_Directions_
Write out every record below exactly as it appears.

_Entries supplied_
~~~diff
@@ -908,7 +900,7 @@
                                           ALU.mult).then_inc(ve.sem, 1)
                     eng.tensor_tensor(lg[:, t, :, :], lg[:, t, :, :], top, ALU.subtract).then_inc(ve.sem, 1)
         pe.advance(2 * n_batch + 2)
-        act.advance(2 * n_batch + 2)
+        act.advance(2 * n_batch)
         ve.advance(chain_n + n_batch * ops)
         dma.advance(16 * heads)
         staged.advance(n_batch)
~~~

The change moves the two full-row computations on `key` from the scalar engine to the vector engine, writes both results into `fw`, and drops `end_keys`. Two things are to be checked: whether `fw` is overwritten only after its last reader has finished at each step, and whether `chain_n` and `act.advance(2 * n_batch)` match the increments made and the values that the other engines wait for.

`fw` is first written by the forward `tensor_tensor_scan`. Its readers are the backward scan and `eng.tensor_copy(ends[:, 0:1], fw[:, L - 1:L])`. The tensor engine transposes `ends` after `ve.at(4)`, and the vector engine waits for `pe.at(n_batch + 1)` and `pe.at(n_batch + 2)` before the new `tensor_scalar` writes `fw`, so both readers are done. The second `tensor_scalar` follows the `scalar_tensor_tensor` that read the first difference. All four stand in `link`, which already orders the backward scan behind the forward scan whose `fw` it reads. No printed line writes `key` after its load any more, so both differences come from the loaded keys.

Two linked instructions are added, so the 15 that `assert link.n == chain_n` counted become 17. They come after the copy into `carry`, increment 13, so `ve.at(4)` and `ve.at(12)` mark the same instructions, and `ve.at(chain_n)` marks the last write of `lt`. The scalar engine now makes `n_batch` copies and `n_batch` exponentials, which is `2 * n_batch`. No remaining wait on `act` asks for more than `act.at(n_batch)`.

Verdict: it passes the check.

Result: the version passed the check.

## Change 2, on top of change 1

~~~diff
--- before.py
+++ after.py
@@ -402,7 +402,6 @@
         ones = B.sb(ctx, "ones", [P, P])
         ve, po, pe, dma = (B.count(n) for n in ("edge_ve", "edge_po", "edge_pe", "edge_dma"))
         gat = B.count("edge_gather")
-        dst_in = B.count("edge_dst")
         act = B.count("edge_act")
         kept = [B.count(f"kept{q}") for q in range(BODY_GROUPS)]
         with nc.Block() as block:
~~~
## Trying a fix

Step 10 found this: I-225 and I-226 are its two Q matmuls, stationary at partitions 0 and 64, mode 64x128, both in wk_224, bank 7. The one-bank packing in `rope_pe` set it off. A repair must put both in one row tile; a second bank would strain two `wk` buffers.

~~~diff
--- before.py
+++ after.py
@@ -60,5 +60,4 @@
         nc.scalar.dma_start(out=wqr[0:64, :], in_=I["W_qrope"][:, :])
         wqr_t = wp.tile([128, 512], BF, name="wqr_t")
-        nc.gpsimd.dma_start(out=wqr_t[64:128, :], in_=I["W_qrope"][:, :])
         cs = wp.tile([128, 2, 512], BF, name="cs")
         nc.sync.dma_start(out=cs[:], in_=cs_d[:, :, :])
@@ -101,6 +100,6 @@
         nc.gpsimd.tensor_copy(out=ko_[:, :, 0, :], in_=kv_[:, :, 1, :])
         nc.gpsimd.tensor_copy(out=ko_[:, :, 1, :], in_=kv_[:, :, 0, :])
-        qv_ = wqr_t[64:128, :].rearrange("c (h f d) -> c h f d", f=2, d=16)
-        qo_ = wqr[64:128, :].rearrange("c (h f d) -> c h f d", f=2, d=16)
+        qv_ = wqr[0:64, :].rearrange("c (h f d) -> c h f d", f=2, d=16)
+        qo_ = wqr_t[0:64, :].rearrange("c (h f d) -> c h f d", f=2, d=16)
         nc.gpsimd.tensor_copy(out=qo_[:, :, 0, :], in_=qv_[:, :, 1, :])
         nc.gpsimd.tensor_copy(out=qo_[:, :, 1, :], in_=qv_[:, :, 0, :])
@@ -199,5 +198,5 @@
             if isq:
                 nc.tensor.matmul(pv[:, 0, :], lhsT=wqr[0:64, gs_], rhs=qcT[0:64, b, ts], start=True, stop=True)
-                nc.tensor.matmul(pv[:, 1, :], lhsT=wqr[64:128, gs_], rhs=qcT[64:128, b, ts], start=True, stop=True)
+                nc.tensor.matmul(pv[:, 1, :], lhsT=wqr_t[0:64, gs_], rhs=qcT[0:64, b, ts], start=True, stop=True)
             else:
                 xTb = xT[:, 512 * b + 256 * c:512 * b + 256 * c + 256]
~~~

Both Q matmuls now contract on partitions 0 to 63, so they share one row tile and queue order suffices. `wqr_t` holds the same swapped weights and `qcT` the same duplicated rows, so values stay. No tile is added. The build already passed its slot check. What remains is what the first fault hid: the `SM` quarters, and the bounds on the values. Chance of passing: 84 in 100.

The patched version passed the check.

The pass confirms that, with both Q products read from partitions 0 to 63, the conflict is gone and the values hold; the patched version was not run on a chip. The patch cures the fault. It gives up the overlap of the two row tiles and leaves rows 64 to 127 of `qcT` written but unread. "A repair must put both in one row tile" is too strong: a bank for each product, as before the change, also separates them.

_Task response_
~~~diff
@@ -908,7 +900,7 @@
                                           ALU.mult).then_inc(ve.sem, 1)
                     eng.tensor_tensor(lg[:, t, :, :], lg[:, t, :, :], top, ALU.subtract).then_inc(ve.sem, 1)
         pe.advance(2 * n_batch + 2)
-        act.advance(2 * n_batch + 2)
+        act.advance(2 * n_batch)
         ve.advance(chain_n + n_batch * ops)
         dma.advance(16 * heads)
         staged.advance(n_batch)
~~~

The change moves the two full-row computations on `key` from the scalar engine to the vector engine, writes both results into `fw`, and drops `end_keys`. Two things are to be checked: whether `fw` is overwritten only after its last reader has finished at each step, and whether `chain_n` and `act.advance(2 * n_batch)` match the increments made and the values that the other engines wait for.

`fw` is first written by the forward `tensor_tensor_scan`. Its readers are the backward scan and `eng.tensor_copy(ends[:, 0:1], fw[:, L - 1:L])`. The tensor engine transposes `ends` after `ve.at(4)`, and the vector engine waits for `pe.at(n_batch + 1)` and `pe.at(n_batch + 2)` before the new `tensor_scalar` writes `fw`, so both readers are done. The second `tensor_scalar` follows the `scalar_tensor_tensor` that read the first difference. All four stand in `link`, which already orders the backward scan behind the forward scan whose `fw` it reads. No printed line writes `key` after its load any more, so both differences come from the loaded keys.

Two linked instructions are added, so the 15 that `assert link.n == chain_n` counted become 17. They come after the copy into `carry`, increment 13, so `ve.at(4)` and `ve.at(12)` mark the same instructions, and `ve.at(chain_n)` marks the last write of `lt`. The scalar engine now makes `n_batch` copies and `n_batch` exponentials, which is `2 * n_batch`. No remaining wait on `act` asks for more than `act.at(n_batch)`.

Verdict: it passes the check.

Result: the version passed the check.

## Change 2, on top of change 1

~~~diff
--- before.py
+++ after.py
@@ -402,7 +402,6 @@
         ones = B.sb(ctx, "ones", [P, P])
         ve, po, pe, dma = (B.count(n) for n in ("edge_ve", "edge_po", "edge_pe", "edge_dma"))
         gat = B.count("edge_gather")
-        dst_in = B.count("edge_dst")
         act = B.count("edge_act")
         kept = [B.count(f"kept{q}") for q in range(BODY_GROUPS)]
         with nc.Block() as block:
~~~
## Trying a fix

Step 10 found this: I-225 and I-226 are its two Q matmuls, stationary at partitions 0 and 64, mode 64x128, both in wk_224, bank 7. The one-bank packing in `rope_pe` set it off. A repair must put both in one row tile; a second bank would strain two `wk` buffers.

~~~diff
--- before.py
+++ after.py
@@ -60,5 +60,4 @@
         nc.scalar.dma_start(out=wqr[0:64, :], in_=I["W_qrope"][:, :])
         wqr_t = wp.tile([128, 512], BF, name="wqr_t")
-        nc.gpsimd.dma_start(out=wqr_t[64:128, :], in_=I["W_qrope"][:, :])
         cs = wp.tile([128, 2, 512], BF, name="cs")
         nc.sync.dma_start(out=cs[:], in_=cs_d[:, :, :])
@@ -101,6 +100,6 @@
         nc.gpsimd.tensor_copy(out=ko_[:, :, 0, :], in_=kv_[:, :, 1, :])
         nc.gpsimd.tensor_copy(out=ko_[:, :, 1, :], in_=kv_[:, :, 0, :])
-        qv_ = wqr_t[64:128, :].rearrange("c (h f d) -> c h f d", f=2, d=16)
-        qo_ = wqr[64:128, :].rearrange("c (h f d) -> c h f d", f=2, d=16)
+        qv_ = wqr[0:64, :].rearrange("c (h f d) -> c h f d", f=2, d=16)
+        qo_ = wqr_t[0:64, :].rearrange("c (h f d) -> c h f d", f=2, d=16)
         nc.gpsimd.tensor_copy(out=qo_[:, :, 0, :], in_=qv_[:, :, 1, :])
         nc.gpsimd.tensor_copy(out=qo_[:, :, 1, :], in_=qv_[:, :, 0, :])
@@ -199,5 +198,5 @@
             if isq:
                 nc.tensor.matmul(pv[:, 0, :], lhsT=wqr[0:64, gs_], rhs=qcT[0:64, b, ts], start=True, stop=True)
-                nc.tensor.matmul(pv[:, 1, :], lhsT=wqr[64:128, gs_], rhs=qcT[64:128, b, ts], start=True, stop=True)
+                nc.tensor.matmul(pv[:, 1, :], lhsT=wqr_t[0:64, gs_], rhs=qcT[0:64, b, ts], start=True, stop=True)
             else:
                 xTb = xT[:, 512 * b + 256 * c:512 * b + 256 * c + 256]
~~~

Both Q matmuls now contract on partitions 0 to 63, so they share one row tile and queue order suffices. `wqr_t` holds the same swapped weights and `qcT` the same duplicated rows, so values stay. No tile is added. The build already passed its slot check. What remains is what the first fault hid: the `SM` quarters, and the bounds on the values. Chance of passing: 84 in 100.

The patched version passed the check.

The pass confirms that, with both Q products read from partitions 0 to 63, the conflict is gone and the values hold; the patched version was not run on a chip. The patch cures the fault. It gives up the overlap of the two row tiles and leaves rows 64 to 127 of `qcT` written but unread. "A repair must put both in one row tile" is too strong: a bank for each product, as before the change, also separates them.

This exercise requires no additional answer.